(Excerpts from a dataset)
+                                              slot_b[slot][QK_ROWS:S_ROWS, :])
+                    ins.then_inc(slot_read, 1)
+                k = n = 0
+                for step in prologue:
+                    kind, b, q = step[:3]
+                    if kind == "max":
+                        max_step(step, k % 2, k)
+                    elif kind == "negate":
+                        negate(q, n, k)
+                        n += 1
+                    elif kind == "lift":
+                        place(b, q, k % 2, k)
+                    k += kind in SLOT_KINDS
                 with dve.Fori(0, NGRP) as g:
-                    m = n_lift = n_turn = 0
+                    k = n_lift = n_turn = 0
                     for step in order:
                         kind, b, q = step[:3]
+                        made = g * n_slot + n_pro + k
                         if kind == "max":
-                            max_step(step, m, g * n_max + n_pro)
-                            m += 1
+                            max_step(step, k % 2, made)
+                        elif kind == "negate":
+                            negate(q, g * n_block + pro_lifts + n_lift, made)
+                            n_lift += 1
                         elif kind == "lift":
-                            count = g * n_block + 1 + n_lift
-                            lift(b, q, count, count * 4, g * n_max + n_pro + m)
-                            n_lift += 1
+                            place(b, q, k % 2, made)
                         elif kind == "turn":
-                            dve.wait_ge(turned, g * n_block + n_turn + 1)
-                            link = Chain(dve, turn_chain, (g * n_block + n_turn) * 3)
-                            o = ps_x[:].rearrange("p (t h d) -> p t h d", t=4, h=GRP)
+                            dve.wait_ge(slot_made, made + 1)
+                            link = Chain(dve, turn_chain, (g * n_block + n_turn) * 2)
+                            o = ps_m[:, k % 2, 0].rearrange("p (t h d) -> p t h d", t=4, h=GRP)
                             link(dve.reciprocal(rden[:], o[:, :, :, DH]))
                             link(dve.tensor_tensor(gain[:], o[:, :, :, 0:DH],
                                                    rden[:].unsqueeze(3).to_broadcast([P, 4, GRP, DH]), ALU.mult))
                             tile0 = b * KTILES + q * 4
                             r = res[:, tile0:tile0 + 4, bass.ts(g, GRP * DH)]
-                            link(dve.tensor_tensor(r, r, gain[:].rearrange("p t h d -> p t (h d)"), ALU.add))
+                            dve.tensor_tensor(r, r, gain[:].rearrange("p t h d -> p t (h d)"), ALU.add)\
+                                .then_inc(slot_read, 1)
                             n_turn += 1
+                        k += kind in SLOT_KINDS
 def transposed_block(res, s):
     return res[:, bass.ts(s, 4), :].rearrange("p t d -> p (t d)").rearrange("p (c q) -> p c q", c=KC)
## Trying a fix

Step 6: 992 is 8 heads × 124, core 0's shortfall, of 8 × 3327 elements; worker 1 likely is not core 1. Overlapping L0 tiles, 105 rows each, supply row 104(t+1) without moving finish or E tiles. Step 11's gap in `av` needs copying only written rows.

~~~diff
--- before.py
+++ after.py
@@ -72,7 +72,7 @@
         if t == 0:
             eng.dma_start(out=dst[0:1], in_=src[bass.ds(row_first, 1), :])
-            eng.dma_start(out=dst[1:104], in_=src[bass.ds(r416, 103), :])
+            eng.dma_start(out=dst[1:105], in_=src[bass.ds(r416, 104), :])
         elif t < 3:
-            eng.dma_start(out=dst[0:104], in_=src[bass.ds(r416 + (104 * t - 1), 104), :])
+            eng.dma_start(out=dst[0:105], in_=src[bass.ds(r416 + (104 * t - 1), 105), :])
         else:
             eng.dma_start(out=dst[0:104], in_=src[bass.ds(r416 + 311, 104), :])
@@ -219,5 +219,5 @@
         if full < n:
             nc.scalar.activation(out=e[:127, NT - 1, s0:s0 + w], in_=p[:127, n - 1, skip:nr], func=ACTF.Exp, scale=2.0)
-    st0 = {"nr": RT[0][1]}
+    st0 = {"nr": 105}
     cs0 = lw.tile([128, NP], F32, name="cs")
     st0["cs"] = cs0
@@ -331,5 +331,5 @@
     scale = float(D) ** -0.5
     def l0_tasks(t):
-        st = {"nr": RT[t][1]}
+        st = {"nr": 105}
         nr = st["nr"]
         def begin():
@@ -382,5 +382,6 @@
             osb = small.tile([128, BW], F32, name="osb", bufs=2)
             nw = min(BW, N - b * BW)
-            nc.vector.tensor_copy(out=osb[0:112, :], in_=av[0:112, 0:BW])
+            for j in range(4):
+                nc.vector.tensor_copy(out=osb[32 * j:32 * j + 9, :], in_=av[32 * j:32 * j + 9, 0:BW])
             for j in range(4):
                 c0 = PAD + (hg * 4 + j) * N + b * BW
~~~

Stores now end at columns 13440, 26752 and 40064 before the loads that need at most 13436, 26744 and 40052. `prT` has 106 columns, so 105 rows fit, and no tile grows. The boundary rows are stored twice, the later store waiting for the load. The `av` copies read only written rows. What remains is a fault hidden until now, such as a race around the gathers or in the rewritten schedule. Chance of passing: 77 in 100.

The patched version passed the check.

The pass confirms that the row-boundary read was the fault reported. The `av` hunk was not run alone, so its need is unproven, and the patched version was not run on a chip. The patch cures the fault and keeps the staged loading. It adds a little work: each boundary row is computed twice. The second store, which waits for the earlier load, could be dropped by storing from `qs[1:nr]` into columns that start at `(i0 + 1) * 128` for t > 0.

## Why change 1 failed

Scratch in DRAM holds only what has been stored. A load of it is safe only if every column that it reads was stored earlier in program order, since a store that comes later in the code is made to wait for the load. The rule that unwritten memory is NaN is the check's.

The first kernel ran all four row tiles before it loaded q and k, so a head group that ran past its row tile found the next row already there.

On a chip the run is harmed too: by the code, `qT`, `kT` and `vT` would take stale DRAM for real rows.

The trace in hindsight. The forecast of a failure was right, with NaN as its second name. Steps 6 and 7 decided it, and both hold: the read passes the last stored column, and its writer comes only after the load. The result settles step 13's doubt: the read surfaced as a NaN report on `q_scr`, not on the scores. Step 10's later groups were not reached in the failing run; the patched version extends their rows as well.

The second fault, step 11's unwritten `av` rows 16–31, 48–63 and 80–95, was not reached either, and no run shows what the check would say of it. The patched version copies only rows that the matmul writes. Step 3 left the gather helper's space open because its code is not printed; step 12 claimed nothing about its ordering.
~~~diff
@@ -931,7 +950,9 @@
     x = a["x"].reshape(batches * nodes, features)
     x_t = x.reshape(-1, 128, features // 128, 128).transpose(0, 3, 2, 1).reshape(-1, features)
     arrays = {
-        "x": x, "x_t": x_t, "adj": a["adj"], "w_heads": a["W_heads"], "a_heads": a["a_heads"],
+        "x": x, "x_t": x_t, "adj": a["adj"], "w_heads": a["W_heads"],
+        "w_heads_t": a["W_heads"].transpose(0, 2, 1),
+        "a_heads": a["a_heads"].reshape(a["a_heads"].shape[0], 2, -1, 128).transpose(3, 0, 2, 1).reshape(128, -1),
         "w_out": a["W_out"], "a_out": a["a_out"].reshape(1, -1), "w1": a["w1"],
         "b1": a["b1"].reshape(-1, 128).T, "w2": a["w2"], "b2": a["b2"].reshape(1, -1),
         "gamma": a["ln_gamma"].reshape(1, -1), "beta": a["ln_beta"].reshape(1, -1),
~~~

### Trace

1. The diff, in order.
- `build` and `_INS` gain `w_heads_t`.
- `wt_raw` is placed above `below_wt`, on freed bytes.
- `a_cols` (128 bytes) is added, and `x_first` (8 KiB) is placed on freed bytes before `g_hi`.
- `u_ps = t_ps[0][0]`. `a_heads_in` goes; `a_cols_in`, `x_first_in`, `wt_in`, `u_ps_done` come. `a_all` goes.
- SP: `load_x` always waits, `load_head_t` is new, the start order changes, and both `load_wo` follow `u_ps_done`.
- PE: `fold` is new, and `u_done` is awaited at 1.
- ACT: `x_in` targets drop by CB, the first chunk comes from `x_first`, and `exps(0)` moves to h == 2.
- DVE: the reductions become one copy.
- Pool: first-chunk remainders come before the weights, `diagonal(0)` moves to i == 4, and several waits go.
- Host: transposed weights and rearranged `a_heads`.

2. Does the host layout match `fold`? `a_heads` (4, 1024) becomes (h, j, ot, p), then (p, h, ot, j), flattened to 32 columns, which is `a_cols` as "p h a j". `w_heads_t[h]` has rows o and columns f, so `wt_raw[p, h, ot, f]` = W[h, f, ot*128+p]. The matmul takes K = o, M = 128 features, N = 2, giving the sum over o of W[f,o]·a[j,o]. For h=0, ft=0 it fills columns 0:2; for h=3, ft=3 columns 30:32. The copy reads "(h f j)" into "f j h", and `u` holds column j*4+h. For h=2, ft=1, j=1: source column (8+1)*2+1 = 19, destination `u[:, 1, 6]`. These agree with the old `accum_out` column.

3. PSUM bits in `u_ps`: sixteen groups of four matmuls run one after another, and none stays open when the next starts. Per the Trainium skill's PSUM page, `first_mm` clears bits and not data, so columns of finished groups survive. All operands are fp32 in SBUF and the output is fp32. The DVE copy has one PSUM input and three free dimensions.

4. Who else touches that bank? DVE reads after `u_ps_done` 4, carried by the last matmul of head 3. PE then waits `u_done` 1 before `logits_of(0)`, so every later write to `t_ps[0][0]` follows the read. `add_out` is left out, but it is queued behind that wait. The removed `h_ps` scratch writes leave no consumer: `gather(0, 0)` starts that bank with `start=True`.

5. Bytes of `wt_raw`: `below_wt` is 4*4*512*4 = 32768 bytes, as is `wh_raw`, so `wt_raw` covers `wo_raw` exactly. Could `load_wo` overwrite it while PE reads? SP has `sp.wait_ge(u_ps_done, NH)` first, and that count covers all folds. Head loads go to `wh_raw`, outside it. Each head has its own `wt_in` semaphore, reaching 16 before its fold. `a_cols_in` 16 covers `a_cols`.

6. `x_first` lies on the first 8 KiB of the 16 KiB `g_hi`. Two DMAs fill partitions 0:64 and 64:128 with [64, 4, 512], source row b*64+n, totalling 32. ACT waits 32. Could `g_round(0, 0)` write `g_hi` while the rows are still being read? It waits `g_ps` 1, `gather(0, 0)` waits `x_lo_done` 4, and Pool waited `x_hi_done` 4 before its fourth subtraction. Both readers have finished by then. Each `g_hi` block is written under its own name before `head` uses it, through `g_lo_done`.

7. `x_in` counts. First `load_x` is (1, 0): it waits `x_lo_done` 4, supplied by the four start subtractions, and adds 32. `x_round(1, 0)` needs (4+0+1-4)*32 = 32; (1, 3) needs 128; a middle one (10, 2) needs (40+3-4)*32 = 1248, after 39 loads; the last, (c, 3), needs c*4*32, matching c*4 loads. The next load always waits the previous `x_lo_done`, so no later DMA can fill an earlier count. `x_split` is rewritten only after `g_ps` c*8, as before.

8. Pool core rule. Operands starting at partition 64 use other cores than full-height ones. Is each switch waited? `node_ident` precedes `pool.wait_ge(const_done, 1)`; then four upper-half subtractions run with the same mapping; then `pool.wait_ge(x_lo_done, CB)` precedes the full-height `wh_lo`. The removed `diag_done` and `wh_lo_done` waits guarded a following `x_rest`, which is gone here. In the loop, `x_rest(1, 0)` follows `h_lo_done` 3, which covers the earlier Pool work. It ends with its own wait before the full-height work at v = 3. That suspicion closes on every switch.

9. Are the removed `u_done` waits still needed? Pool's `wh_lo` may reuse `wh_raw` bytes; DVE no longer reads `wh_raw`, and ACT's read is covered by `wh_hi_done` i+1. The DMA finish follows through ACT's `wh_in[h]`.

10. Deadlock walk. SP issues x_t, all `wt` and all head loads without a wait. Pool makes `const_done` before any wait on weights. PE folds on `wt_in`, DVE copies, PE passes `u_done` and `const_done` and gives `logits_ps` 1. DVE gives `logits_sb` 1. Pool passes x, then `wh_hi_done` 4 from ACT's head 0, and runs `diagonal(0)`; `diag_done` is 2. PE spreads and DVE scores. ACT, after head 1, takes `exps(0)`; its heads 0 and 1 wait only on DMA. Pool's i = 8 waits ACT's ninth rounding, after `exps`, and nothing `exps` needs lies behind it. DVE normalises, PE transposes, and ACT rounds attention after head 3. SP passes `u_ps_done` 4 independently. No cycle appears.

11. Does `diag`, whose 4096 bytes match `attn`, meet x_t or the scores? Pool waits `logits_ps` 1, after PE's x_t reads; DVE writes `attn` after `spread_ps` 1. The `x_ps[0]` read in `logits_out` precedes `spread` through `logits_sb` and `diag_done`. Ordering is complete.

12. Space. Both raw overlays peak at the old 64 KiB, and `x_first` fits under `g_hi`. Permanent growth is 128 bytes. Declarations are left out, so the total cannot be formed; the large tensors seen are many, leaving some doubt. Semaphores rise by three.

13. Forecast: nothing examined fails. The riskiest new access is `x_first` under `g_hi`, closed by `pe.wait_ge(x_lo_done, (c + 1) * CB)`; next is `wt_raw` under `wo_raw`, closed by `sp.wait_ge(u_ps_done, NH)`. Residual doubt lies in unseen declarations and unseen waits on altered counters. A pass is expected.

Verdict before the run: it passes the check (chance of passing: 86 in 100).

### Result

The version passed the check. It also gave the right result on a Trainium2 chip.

EXERCISE DETAILS: Whenever the word "moves" shows up in a line, that line counts. Say how many lines of the data count, giving the number alone.

RESPONSE TO THIS EXERCISE: 2